# TASK ITEM
Some of the lines below need repeating. Reproduce exactly those between the lines holding "is reordered, so" and "transposes, half-width matmuls.", inclusive.

# DATASET RECORDS
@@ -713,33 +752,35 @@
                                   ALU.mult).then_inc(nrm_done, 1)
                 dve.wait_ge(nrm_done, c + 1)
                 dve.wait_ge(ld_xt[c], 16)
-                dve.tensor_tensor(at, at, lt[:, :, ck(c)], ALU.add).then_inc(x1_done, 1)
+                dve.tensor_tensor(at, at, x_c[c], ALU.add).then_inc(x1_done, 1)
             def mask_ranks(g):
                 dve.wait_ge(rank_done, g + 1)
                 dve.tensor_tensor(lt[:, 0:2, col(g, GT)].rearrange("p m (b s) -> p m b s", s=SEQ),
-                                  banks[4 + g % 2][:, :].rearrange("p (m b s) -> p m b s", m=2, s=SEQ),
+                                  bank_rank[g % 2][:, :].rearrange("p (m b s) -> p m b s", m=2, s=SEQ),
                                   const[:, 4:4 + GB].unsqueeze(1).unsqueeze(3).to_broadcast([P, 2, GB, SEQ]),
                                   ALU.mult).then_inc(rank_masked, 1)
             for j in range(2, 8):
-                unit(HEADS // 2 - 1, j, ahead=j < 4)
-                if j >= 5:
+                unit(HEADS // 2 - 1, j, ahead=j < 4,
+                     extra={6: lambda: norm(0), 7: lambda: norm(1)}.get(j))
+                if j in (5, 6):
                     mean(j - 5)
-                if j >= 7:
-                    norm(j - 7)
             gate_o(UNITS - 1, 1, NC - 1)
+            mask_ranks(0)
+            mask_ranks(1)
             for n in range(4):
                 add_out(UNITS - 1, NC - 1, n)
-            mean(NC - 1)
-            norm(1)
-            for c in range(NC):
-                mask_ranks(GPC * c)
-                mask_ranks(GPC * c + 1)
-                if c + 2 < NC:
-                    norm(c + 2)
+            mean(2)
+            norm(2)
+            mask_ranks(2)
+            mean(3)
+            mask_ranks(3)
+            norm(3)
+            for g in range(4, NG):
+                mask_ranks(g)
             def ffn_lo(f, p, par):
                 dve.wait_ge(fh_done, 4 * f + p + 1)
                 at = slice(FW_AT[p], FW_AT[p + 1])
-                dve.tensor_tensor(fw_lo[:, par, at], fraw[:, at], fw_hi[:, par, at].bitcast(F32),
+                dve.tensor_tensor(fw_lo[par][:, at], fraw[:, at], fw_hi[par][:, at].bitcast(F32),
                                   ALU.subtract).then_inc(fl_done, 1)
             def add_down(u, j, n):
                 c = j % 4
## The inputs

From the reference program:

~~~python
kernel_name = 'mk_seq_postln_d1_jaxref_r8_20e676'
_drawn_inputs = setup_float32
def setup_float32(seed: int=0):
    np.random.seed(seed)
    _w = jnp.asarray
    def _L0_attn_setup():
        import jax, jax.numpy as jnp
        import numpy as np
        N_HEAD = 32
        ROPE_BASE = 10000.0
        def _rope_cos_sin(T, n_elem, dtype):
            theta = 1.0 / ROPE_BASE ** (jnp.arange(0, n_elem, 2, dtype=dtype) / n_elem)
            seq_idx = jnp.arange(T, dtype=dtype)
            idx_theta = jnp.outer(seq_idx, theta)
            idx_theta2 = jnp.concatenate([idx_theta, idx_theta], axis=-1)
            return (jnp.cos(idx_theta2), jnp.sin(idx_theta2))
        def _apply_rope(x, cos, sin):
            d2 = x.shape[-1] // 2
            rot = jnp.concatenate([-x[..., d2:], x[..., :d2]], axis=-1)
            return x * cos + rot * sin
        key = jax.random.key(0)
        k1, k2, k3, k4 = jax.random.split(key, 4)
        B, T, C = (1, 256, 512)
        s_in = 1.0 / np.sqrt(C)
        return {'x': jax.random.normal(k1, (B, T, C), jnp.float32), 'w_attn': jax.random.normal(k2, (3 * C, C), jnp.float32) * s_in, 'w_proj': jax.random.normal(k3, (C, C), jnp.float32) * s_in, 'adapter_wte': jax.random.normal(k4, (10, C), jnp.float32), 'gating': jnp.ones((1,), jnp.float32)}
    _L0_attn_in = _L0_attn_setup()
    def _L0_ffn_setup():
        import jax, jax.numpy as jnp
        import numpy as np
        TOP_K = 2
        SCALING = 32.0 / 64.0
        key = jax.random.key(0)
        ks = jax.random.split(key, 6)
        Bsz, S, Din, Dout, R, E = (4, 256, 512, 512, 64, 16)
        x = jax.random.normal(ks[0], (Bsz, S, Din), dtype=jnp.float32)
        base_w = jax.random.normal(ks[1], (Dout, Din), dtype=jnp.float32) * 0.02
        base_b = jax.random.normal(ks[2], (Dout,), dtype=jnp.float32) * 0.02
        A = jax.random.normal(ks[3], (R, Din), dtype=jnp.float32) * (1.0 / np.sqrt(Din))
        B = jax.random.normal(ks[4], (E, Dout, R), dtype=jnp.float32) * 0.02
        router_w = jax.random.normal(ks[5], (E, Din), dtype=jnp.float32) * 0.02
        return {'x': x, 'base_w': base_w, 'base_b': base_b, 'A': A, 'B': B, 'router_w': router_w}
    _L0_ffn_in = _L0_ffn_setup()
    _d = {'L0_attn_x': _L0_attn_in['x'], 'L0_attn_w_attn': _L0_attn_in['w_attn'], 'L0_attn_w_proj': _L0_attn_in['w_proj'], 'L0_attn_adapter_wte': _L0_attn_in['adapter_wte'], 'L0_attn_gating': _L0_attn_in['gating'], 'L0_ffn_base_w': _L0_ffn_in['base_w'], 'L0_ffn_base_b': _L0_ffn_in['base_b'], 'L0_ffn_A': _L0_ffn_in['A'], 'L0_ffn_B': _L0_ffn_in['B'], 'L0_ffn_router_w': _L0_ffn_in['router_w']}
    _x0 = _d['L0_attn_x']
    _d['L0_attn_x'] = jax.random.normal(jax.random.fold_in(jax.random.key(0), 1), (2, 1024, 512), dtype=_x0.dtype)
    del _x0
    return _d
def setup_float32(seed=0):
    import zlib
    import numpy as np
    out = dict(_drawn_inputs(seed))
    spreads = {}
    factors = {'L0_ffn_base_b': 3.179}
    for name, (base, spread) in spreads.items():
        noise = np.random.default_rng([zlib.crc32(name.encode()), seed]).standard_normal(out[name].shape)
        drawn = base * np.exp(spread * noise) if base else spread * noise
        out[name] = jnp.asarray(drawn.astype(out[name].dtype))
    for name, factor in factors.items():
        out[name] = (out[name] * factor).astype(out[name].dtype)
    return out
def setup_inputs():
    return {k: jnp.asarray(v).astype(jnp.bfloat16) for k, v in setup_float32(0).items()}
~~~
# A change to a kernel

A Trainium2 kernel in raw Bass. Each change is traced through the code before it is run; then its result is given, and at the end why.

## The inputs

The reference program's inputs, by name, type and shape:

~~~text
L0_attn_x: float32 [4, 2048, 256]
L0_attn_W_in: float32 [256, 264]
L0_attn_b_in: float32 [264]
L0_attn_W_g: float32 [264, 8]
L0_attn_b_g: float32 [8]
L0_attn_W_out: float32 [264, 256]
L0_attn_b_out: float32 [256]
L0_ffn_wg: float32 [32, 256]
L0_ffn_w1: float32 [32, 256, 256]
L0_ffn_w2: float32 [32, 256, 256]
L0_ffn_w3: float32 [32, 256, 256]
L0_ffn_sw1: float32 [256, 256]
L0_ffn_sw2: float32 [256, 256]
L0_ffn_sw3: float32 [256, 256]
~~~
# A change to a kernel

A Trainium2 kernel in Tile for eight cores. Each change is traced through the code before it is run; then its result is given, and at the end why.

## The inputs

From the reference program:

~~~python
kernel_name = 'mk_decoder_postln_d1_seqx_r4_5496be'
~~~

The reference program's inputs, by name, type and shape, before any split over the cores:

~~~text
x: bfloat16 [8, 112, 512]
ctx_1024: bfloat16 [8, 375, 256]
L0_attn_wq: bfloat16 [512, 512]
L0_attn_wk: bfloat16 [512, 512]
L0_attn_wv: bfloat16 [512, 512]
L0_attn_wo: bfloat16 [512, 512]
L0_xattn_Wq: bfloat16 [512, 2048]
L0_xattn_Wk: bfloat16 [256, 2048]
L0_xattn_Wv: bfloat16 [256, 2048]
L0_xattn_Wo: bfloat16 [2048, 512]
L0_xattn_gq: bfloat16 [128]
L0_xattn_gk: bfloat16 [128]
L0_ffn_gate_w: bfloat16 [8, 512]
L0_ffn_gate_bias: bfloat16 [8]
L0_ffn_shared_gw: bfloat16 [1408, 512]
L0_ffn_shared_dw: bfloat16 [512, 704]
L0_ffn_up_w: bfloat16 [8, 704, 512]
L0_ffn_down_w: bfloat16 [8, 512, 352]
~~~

--

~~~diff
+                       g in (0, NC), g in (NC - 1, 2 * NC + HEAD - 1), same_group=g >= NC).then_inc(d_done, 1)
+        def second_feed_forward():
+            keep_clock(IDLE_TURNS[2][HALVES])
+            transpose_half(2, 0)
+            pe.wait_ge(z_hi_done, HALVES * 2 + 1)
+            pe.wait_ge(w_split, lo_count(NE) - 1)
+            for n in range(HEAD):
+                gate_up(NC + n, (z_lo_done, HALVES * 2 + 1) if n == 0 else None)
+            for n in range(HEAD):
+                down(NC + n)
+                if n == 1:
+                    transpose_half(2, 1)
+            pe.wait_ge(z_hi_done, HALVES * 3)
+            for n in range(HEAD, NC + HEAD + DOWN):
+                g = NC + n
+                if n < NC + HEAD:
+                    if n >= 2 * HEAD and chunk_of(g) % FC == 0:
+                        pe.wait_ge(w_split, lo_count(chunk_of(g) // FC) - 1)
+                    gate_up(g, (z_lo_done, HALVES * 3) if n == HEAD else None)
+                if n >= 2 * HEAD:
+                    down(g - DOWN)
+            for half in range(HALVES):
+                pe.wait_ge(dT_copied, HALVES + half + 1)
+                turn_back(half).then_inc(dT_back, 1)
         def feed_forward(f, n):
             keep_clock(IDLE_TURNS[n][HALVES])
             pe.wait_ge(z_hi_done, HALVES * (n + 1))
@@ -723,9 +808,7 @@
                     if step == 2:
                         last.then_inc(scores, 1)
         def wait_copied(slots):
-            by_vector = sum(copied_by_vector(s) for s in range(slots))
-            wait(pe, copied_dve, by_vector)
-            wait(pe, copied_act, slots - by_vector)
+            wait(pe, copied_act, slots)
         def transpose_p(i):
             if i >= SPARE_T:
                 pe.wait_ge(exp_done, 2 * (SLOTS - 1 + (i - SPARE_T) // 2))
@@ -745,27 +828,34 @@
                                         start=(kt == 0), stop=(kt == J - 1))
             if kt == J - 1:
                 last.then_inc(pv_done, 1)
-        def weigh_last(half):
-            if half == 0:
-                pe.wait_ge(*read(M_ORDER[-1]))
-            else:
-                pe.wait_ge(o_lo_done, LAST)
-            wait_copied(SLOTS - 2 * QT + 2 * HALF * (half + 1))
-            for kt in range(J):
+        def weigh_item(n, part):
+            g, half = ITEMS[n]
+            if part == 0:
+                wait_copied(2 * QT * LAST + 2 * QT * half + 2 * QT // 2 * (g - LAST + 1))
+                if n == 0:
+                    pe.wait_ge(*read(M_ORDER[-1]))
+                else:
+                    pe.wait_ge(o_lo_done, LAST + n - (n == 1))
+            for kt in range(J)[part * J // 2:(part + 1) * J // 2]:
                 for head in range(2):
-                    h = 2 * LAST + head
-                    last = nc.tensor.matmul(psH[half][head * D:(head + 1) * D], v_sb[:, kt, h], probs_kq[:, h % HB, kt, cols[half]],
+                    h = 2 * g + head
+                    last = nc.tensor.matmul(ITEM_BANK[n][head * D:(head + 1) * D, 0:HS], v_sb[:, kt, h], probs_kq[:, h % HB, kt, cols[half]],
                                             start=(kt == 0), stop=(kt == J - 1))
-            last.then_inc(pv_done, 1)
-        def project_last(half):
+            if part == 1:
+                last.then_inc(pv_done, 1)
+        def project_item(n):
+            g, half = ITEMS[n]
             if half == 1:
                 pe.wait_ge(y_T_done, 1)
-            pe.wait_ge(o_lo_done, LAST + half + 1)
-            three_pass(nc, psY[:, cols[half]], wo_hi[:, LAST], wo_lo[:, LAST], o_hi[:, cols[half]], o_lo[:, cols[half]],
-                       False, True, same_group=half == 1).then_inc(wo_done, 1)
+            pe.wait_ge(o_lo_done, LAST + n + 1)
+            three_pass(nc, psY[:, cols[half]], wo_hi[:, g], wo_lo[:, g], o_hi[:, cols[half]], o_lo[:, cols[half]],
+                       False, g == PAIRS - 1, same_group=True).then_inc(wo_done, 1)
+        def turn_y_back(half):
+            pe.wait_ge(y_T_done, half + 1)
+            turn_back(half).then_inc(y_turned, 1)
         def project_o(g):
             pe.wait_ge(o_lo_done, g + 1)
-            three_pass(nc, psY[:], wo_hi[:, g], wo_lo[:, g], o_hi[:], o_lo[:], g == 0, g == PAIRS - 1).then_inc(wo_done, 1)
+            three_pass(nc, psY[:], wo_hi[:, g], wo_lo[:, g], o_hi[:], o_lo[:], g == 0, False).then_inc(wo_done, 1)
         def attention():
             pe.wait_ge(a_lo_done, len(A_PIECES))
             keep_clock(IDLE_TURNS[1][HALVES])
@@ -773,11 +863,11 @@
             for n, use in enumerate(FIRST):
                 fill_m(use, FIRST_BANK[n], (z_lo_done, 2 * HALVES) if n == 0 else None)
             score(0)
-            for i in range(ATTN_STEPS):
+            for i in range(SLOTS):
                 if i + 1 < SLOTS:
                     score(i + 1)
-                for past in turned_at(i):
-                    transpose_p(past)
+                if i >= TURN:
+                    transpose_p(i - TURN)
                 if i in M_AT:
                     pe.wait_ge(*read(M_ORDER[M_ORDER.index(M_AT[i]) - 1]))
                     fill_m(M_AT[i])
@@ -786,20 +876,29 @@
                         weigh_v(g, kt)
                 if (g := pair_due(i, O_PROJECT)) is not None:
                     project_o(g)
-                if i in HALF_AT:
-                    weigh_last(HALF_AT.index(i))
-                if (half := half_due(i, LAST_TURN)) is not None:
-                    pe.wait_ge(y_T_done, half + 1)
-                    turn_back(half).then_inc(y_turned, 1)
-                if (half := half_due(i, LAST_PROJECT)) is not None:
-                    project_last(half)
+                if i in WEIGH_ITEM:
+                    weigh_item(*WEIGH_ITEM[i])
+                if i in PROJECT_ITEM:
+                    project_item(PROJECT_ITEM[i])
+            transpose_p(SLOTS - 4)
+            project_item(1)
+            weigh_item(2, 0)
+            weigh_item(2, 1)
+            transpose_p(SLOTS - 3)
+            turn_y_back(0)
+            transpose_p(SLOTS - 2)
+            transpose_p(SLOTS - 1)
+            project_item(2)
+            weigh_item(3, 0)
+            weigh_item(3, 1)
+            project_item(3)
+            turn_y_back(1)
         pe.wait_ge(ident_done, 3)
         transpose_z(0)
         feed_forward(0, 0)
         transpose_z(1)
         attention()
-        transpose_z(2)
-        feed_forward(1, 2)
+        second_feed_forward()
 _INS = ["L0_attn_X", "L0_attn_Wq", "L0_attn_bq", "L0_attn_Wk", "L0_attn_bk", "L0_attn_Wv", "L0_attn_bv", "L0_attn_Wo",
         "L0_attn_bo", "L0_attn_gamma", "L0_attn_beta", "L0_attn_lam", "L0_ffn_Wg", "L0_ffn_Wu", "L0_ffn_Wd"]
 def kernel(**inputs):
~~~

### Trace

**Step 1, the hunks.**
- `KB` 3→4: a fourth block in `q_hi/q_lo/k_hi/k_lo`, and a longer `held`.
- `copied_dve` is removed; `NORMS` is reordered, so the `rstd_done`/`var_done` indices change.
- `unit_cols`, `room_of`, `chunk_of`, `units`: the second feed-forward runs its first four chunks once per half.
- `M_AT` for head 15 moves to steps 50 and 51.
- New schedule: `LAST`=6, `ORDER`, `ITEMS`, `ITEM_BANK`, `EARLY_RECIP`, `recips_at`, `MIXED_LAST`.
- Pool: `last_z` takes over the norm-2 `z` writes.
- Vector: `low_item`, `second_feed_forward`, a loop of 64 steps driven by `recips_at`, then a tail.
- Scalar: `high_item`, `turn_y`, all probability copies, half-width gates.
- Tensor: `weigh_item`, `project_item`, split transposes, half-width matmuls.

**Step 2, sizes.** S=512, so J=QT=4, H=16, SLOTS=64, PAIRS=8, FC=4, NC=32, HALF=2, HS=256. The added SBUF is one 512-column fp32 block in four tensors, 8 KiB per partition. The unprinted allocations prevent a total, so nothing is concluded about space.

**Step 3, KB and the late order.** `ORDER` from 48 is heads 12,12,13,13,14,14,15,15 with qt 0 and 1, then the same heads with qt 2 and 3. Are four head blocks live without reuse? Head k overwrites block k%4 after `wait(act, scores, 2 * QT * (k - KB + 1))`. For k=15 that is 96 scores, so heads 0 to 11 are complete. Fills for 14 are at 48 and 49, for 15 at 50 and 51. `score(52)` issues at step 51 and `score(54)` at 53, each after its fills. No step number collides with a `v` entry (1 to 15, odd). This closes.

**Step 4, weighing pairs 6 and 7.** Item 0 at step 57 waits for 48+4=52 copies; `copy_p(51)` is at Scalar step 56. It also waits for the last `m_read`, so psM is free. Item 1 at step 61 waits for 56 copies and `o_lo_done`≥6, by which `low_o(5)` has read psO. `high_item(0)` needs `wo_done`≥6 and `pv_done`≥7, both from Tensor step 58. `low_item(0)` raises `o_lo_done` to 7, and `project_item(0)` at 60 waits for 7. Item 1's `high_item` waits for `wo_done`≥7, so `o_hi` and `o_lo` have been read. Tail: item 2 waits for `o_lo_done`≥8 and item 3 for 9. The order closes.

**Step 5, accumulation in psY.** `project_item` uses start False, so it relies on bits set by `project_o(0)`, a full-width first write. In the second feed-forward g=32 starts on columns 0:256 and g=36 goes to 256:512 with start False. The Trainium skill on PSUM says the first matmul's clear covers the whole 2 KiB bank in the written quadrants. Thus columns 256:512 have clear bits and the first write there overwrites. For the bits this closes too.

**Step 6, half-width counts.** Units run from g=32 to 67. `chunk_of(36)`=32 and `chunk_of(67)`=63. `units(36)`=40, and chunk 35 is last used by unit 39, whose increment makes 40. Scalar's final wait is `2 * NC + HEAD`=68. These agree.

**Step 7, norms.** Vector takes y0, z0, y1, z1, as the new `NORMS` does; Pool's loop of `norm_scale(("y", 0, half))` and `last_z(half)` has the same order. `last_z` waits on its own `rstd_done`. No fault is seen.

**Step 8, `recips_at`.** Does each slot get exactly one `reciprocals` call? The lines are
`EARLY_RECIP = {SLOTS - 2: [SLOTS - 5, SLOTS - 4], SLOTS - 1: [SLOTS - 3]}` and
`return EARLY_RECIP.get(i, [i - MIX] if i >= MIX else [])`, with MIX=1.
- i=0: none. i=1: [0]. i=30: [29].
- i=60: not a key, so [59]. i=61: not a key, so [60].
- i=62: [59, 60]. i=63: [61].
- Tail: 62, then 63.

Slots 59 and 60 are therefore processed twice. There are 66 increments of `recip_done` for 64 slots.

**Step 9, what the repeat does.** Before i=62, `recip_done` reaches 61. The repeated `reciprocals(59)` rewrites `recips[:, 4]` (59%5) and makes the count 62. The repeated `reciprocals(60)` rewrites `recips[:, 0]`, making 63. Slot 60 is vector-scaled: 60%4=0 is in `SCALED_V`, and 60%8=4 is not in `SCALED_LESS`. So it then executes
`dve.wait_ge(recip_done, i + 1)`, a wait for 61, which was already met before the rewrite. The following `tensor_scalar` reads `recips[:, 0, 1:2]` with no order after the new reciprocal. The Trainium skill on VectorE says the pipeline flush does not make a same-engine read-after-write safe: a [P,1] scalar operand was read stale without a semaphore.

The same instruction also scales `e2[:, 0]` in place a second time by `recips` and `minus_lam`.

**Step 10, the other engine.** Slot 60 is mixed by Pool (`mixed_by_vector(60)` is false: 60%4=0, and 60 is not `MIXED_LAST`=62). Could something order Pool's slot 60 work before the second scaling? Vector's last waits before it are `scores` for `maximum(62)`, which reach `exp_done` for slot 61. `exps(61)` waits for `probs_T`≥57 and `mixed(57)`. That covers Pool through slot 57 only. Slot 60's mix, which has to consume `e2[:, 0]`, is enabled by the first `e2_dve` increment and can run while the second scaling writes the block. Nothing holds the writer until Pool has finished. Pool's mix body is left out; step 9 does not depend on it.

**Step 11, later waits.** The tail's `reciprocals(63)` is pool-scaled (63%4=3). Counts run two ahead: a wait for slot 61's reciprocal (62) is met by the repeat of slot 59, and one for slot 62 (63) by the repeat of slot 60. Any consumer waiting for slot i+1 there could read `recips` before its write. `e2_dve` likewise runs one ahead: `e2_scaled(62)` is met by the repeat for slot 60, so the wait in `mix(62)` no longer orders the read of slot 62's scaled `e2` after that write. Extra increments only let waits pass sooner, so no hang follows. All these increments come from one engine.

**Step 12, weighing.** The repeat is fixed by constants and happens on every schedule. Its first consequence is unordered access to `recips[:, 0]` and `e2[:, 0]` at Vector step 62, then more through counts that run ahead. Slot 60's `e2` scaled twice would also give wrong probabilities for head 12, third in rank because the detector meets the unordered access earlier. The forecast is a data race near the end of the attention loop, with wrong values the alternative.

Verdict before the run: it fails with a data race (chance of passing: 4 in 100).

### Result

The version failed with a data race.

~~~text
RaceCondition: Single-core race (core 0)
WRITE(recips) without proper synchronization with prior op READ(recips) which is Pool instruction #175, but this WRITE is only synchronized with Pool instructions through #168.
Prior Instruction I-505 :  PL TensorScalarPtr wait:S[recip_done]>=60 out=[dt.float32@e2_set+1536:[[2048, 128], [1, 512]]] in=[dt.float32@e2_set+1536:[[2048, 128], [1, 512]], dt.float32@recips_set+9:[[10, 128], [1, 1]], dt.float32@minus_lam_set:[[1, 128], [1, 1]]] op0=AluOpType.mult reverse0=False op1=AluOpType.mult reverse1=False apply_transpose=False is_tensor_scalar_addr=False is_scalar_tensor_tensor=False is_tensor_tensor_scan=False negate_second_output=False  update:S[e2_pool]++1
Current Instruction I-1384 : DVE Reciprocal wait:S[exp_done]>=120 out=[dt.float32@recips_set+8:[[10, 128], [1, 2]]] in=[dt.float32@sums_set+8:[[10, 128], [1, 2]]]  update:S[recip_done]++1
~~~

# WRITTEN ANSWER
- `copied_dve` is removed; `NORMS` is reordered, so the `rstd_done`/`var_done` indices change.
- `unit_cols`, `room_of`, `chunk_of`, `units`: the second feed-forward runs its first four chunks once per half.
- `M_AT` for head 15 moves to steps 50 and 51.
- New schedule: `LAST`=6, `ORDER`, `ITEMS`, `ITEM_BANK`, `EARLY_RECIP`, `recips_at`, `MIXED_LAST`.
- Pool: `last_z` takes over the norm-2 `z` writes.
- Vector: `low_item`, `second_feed_forward`, a loop of 64 steps driven by `recips_at`, then a tail.
- Scalar: `high_item`, `turn_y`, all probability copies, half-width gates.
- Tensor: `weigh_item`, `project_item`, split transposes, half-width matmuls.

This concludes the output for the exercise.